Of course, “Lunch,” opening Thursday, June 10, won’t look the way plays did in the before times. Both audience members and performers will be masked and physically distanced.
“We are using transparent masks that work well for the performers and almost disappear as you watch,” said Lauren Love, the production’s director and SPSCC’s theater professor.
Timely though it sounds, “Lunch” — which Love calls a “docu-musical” — premiered in 2006 and examines the run-up to the Iraq War and how more-or-less ordinary Americans were feeling about the situation.
It’s the creation of the Brooklyn, New York-based collective The Civilians, known for interviewing a broad swath of people and weaving their words and worries into shows that combine “Saturday Night Live”-style sketch comedy with cabaret-style song and dance numbers.
In a 2006 review, New York Times critic Charles Isherwood called the show “a funny, searching, at times plaintive look at the dangerous blurring of fact and myth in American culture and the unease that is its natural byproduct.”
Though he called the show “merrily unserious,” Isherwood noted its serious subject: “the elusiveness of truth in a culture swamped with stuff that looks, sounds and smells like information — but may be something a little more suspicious.”
No wonder the play stood out when Love and musical director John Guarente, a music professor at the college, began looking at several of The Civilians’ works, whose monologue-heavy format makes them a natural choice to work within the limits of social distancing.
“Though the interviews and themes in ‘Nobody’s Lunch’ center loosely around 9/11 and our national response, it really draws on this period to explore the ways humans deal with a saturation of information and misinformation,” Love told The Olympian.
Among the themes of the play, she said, are “suspicion of media outlets and government sources of information, investment in highly personalized sources, belief in conspiracy theories and overall loss of connection to a collective agreement about what is true.”
The cast includes several actors who might look familiar — Heather Matthews, Jesse Morrow, Christine Goode and Mike Gregory — along with SPSCC students Alexis Tisby, Ayu Uematsu and Julian Owen.
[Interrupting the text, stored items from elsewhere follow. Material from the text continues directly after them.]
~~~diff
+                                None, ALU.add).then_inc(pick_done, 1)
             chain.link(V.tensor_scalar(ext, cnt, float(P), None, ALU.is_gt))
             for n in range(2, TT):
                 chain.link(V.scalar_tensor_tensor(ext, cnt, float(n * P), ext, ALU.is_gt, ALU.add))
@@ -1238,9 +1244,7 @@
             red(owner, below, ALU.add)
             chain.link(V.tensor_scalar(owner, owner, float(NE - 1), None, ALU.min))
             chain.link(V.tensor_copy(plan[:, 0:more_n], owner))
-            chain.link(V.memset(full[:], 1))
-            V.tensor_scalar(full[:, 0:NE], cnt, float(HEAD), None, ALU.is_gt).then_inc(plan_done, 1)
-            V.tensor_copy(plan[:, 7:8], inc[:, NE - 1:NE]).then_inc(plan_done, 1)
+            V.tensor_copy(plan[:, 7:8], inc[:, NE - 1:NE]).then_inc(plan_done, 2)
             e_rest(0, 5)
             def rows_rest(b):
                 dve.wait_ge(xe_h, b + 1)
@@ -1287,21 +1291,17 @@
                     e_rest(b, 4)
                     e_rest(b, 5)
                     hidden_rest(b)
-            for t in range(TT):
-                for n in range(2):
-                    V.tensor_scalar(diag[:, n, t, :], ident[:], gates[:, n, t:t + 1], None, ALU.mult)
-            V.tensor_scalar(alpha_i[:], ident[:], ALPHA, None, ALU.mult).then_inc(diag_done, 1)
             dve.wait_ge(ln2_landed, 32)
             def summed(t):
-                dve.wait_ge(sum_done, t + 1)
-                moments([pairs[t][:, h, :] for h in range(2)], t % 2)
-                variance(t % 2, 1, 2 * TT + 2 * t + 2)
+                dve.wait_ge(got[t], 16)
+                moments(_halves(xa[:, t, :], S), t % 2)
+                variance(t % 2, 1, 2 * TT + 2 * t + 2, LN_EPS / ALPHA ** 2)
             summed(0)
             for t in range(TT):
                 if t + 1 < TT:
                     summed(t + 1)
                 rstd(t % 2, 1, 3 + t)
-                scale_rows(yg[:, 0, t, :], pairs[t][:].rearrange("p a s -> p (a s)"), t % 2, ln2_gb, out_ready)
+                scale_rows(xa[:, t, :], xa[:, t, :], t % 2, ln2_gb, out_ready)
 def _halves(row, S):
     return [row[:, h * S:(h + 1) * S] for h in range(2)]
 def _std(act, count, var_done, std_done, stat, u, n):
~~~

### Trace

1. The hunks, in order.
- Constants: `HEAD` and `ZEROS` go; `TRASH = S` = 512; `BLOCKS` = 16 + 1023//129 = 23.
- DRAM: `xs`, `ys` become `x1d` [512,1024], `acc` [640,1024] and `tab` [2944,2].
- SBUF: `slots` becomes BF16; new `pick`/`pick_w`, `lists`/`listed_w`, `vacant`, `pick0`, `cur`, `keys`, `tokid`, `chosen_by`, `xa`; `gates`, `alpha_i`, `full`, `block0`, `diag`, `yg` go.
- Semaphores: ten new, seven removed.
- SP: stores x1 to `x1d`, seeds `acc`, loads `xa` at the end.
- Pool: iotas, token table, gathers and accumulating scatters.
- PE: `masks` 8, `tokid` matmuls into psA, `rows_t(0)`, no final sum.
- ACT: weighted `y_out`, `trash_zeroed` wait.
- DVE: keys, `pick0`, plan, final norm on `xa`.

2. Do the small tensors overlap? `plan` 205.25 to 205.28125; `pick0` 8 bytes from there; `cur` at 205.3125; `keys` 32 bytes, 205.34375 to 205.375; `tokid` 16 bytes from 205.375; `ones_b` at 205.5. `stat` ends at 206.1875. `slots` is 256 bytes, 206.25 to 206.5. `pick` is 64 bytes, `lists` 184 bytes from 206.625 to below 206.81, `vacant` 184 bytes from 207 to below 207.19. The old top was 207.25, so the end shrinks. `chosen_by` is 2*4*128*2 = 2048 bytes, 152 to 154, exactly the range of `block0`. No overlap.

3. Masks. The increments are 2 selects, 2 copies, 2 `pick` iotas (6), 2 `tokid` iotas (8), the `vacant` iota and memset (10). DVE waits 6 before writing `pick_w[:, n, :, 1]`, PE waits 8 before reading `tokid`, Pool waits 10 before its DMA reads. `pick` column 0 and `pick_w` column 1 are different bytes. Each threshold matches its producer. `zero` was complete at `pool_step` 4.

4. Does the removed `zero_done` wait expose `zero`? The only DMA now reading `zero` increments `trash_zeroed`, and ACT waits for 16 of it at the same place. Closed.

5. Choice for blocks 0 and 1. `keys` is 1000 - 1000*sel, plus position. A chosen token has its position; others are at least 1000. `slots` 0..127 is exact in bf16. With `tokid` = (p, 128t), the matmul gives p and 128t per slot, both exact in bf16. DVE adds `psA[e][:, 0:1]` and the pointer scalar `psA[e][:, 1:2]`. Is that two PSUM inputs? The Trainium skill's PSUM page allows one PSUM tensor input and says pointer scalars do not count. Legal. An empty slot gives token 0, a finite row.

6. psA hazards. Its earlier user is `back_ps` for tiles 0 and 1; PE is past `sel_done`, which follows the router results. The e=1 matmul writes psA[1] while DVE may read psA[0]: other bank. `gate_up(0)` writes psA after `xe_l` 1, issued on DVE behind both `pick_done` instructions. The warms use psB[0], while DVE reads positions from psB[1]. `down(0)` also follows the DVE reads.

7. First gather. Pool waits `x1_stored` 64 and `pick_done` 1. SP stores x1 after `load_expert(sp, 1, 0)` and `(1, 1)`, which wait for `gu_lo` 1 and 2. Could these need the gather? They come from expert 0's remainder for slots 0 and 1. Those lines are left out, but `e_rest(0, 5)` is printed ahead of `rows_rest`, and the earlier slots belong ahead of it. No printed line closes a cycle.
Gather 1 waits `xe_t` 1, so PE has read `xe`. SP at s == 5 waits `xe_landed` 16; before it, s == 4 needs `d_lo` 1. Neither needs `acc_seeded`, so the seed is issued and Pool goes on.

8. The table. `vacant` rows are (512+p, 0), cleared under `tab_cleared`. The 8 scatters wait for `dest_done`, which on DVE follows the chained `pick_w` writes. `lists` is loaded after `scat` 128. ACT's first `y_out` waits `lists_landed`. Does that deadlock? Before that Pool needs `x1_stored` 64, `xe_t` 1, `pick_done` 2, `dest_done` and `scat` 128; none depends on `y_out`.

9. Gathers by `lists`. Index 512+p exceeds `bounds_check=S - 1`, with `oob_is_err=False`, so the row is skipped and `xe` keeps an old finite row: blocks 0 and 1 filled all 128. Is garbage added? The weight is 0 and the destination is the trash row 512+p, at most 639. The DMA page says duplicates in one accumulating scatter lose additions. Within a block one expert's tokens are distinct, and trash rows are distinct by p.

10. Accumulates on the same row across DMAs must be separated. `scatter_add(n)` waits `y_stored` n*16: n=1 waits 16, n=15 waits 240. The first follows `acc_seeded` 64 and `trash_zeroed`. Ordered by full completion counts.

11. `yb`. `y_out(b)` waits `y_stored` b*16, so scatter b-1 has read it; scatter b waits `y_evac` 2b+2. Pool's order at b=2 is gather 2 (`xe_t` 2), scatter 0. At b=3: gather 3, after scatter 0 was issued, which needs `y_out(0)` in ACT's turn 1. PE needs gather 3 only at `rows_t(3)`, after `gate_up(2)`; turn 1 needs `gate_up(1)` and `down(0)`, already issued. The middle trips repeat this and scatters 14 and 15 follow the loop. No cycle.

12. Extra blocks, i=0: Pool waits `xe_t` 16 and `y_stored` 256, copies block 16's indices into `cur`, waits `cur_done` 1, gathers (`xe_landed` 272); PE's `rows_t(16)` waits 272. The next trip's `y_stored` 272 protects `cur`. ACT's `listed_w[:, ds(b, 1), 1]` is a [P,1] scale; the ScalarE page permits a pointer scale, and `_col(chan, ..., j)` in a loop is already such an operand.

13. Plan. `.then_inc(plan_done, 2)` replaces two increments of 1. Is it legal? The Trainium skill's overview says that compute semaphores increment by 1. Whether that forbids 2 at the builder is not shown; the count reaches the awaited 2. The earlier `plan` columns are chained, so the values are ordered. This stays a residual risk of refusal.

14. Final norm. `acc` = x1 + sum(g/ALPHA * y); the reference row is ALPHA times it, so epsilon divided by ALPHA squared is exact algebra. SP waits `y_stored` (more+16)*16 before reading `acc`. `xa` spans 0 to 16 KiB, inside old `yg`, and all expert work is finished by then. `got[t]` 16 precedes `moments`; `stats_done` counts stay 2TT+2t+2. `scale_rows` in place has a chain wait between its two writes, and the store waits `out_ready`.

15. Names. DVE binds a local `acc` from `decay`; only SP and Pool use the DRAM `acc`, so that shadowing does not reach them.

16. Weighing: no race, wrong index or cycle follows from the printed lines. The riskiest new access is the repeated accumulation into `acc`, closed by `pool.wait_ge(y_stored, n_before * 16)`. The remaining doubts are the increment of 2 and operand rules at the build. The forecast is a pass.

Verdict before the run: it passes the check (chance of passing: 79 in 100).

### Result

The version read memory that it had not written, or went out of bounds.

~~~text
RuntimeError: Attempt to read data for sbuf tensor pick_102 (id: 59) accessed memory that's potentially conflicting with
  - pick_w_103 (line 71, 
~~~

Live music is provided by multi-instrumentalist Guarante and pianist Art Peterson, and the choreography was created by Nicholas Main, who’s acted in several shows at Harlequin Productions as well as at SPSCC.
Among the characters they play are a policy maker on the verge of collapse, a senior citizen who’s devoted to Fox News, several women who just happen to be named Jessica Lynch, and an alien being channeled by a friend of playwright/director Steve Cosson.
Remember, these characters are all based on real people, though that doesn’t mean you have to believe in the alien, who apparently has advice to share with the troubled people of Earth.
‘I Am Nobody’s Lunch’
- What: The South Puget Sound Community College Theatre Collective’s first in-person production of 2021 is part documentary, part sketch comedy and part cabaret.
- When: 7 p.m. Thursday, June 10 through Saturday, June 12, plus 2 p.m. Sunday, June 13
- Where: The Minnaert Center for the Arts at SPSCC, 2011 Mottman Road SW, Olympia
- Tickets: $10 donation suggested. Reservations are encouraged, as only 82 seats are available for each performance; to reserve, email Lauren Love at llove@spscc.edu.
This story was originally published June 10, 2021 at 5:00 AM.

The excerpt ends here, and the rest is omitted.